Cela fait plus d’une vingtaine d’années que je suis un parcours spirituel. Les pourquoi, les comment, les d’où, les vers où et les quand, ont toujours eu une place prépondérante dans mon existence.
Née dans une famille profondément athée et depuis plusieurs générations communiste, je ne trouvais pas énormément de réponses à mes questions dites « existentielles». Mais je n’en trouvai pas plus de l’autre coté, là où l’on disait que se révélait la foi, la croyance en une existence qui comprendrait le concept de la divinité. Je ne rencontrai que mensonge, manipulation, et tentative d’hégémonie sur les esprits de ce monde. Des deux cotés en fait !

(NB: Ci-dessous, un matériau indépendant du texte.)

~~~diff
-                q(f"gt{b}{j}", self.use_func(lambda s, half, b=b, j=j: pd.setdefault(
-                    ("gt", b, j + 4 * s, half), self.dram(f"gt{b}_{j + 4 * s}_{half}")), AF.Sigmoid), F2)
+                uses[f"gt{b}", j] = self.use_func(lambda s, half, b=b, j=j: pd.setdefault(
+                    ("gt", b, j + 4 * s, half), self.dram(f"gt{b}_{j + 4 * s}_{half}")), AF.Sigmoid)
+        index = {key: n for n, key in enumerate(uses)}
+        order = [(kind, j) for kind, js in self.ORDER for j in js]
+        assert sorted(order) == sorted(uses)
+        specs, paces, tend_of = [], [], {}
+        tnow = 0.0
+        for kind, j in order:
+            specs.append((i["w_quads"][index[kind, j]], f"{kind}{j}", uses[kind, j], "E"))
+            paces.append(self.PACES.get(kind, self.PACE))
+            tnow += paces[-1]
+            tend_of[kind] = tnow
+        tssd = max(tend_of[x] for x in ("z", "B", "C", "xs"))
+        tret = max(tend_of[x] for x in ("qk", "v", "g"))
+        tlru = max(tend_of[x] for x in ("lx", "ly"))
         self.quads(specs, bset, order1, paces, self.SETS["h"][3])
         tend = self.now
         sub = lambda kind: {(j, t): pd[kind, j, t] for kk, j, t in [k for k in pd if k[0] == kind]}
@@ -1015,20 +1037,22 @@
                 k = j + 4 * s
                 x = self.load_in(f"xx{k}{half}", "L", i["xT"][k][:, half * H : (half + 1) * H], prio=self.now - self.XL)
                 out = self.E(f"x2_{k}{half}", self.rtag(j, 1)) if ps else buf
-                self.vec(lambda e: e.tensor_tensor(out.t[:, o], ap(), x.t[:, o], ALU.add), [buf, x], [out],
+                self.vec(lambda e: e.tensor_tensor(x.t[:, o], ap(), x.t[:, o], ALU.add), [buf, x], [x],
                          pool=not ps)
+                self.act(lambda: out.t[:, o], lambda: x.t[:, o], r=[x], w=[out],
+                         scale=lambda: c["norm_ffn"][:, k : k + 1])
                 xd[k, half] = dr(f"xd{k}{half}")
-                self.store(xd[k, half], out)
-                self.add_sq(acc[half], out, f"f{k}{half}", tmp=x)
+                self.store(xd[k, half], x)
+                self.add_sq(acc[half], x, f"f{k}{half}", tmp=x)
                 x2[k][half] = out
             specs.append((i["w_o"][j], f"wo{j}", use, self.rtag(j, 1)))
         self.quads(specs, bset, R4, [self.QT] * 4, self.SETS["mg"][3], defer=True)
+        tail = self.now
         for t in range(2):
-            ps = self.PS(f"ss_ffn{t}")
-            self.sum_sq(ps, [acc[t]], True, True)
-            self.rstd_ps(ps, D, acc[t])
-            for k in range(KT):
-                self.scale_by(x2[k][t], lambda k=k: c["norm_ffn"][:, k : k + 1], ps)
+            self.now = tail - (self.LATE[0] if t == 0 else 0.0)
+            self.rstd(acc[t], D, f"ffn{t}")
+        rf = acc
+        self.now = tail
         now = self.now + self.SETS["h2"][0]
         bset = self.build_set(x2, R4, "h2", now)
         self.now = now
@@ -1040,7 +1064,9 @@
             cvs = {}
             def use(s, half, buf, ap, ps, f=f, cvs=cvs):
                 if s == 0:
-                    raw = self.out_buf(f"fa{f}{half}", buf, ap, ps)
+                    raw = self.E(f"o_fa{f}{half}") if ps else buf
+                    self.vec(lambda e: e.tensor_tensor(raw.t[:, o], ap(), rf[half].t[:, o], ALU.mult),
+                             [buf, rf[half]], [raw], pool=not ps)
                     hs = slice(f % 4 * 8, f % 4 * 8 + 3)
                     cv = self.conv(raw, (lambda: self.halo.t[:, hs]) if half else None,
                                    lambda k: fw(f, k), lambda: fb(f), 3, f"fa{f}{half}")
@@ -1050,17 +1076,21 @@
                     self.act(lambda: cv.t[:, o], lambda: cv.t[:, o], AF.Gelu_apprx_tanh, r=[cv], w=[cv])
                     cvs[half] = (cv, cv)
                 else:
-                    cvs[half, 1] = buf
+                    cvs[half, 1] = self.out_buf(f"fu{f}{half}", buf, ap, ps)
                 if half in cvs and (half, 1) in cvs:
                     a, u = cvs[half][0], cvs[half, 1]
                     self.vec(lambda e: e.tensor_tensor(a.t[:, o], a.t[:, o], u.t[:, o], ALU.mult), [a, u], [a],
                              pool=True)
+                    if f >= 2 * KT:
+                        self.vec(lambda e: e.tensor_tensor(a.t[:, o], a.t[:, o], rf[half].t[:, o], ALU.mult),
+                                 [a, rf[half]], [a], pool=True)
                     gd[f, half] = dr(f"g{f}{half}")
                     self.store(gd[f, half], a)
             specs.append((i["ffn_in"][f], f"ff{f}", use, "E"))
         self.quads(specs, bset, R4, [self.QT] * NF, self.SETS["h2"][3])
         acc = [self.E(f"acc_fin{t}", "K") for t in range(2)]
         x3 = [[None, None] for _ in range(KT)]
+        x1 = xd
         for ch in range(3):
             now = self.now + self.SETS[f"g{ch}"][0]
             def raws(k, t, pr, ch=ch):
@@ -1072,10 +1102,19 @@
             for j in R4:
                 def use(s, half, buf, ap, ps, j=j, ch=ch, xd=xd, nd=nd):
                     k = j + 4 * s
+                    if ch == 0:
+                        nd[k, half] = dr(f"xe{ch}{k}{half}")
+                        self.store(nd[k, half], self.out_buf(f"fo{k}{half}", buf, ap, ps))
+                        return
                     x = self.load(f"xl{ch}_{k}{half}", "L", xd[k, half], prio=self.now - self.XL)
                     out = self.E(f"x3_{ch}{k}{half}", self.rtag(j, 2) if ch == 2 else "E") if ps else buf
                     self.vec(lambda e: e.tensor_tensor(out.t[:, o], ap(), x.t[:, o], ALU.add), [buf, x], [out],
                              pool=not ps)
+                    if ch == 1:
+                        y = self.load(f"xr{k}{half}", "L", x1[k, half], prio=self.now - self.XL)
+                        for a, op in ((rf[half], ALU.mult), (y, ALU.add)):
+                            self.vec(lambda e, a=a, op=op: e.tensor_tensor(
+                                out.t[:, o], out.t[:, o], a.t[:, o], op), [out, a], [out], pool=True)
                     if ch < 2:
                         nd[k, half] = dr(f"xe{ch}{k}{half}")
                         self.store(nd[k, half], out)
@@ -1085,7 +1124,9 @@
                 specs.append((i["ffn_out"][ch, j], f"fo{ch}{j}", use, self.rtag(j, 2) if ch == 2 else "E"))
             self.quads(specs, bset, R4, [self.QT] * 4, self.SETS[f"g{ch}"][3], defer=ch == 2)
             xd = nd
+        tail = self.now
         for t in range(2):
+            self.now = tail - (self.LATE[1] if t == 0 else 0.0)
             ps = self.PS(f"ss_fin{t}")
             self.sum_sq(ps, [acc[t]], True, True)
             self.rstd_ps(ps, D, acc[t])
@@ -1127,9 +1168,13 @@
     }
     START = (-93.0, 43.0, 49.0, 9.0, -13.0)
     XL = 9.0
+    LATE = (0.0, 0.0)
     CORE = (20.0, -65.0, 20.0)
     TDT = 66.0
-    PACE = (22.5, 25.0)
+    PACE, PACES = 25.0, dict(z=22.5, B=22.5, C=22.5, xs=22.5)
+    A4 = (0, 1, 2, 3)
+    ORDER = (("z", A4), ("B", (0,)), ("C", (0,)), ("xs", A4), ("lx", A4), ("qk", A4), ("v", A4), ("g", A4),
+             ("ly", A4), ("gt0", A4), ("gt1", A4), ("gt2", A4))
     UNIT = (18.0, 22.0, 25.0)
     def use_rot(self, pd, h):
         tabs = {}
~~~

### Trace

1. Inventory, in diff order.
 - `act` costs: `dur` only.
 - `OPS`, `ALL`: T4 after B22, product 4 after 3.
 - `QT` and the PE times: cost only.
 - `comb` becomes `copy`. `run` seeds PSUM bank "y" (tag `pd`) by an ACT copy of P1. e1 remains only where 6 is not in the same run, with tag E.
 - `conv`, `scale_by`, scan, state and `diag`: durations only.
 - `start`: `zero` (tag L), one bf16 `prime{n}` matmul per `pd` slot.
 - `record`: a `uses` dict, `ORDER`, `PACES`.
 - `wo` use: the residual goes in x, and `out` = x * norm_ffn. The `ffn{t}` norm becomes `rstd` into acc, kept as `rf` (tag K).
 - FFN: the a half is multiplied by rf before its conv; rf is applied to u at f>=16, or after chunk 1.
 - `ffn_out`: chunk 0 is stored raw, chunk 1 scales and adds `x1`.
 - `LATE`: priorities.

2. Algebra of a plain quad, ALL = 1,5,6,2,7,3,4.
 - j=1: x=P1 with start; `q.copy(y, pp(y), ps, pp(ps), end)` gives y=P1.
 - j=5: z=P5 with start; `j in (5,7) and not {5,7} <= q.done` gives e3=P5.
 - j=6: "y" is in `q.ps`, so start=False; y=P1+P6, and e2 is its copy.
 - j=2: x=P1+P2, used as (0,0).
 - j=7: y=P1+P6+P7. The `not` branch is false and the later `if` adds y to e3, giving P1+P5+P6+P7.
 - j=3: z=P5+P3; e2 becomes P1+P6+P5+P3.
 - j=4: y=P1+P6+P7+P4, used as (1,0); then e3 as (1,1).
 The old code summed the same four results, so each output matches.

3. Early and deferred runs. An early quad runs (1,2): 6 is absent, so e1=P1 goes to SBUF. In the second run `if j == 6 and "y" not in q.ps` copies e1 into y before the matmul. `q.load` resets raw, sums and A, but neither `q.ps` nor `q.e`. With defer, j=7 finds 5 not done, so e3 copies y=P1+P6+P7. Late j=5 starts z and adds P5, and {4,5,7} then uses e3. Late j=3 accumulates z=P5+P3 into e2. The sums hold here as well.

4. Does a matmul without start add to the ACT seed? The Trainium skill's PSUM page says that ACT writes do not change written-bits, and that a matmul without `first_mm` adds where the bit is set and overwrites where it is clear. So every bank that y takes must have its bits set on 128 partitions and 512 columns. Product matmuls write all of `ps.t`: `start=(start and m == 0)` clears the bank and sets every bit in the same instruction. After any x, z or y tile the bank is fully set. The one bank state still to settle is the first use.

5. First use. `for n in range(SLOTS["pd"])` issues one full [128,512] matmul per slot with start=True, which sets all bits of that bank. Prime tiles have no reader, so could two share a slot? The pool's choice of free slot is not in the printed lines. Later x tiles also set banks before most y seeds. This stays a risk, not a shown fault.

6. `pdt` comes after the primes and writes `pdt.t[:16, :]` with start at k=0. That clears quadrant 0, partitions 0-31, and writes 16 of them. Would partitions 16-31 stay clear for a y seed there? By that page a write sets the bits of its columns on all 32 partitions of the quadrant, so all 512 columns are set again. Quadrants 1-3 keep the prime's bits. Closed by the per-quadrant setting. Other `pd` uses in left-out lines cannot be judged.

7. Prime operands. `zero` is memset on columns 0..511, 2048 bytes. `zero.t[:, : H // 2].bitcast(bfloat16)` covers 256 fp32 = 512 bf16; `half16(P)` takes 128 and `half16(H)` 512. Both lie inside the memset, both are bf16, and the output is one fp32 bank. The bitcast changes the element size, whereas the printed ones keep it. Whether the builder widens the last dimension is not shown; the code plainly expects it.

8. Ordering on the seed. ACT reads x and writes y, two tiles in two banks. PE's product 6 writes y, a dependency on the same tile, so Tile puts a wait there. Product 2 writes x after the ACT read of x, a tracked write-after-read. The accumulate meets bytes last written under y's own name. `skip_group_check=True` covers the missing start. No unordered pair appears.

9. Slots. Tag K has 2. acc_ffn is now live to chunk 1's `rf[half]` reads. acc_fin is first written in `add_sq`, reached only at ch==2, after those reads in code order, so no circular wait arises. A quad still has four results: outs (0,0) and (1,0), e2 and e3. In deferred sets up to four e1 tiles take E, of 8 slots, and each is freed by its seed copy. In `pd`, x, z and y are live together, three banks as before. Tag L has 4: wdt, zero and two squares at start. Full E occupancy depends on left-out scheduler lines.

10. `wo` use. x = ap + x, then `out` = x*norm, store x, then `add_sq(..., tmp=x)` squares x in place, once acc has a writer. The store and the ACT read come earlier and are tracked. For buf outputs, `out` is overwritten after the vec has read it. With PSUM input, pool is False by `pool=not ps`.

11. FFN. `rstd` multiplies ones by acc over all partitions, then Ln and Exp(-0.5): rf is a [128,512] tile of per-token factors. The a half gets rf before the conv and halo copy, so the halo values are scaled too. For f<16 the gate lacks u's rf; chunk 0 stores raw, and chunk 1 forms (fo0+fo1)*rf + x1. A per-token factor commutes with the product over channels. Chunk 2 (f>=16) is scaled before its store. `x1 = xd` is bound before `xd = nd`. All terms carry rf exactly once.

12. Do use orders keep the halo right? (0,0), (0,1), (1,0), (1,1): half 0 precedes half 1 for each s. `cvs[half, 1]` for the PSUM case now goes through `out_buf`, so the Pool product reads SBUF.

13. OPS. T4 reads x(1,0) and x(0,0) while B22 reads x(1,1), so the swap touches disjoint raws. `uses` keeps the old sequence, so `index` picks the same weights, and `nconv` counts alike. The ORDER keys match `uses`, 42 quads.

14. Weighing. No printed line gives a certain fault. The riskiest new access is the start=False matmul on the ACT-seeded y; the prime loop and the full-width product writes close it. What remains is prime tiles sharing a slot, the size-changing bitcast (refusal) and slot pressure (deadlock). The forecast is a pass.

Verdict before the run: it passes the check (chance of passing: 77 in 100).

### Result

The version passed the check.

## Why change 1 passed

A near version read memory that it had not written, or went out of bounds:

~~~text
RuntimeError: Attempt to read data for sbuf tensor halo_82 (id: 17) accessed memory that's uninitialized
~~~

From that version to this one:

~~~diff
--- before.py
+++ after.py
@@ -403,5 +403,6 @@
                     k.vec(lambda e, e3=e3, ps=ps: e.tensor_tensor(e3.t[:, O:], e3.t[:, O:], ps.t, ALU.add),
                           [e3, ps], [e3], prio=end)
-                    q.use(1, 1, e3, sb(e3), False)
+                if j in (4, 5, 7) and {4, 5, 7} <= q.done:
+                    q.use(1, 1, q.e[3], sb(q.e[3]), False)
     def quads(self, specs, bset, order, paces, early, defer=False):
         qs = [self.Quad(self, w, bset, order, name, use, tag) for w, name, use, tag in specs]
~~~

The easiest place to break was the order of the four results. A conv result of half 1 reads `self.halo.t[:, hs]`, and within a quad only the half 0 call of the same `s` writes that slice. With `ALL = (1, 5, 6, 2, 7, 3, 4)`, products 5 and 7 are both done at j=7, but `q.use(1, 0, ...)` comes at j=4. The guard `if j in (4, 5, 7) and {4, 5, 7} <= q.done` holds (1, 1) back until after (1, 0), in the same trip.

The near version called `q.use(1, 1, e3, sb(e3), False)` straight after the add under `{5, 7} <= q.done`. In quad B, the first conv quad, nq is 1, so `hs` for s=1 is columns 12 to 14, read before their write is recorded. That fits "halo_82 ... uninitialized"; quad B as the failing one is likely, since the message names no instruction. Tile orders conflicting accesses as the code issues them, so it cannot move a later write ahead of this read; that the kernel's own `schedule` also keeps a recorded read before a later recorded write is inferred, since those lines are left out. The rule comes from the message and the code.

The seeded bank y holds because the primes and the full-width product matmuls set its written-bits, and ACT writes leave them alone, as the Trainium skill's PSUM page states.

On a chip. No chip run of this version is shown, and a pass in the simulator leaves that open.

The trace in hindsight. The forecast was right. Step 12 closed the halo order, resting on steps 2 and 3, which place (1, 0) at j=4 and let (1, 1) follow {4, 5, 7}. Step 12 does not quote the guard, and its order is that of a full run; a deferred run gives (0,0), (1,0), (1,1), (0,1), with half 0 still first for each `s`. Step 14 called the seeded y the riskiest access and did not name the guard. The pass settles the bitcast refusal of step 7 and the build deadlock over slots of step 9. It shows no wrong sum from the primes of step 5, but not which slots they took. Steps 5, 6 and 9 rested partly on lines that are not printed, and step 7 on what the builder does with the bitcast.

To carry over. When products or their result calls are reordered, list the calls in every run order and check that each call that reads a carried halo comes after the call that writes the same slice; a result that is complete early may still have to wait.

Quelques philosophes me vinrent en aide tout de même, Jankélévitch, Maeterlinck, Cioran même, qui nourrit mon romantisme adolescent et désespéré comme il se doit, Platon, Socrate (l’un n’allant que très rarement sans l’autre) pour les principaux auxquels s’ajoutèrent quelques auteur.trice.s essentiellement du début du XXeme.
Je lisais, mais restais ignorante malgré toute la richesse s’infiltrant dans mon crâne.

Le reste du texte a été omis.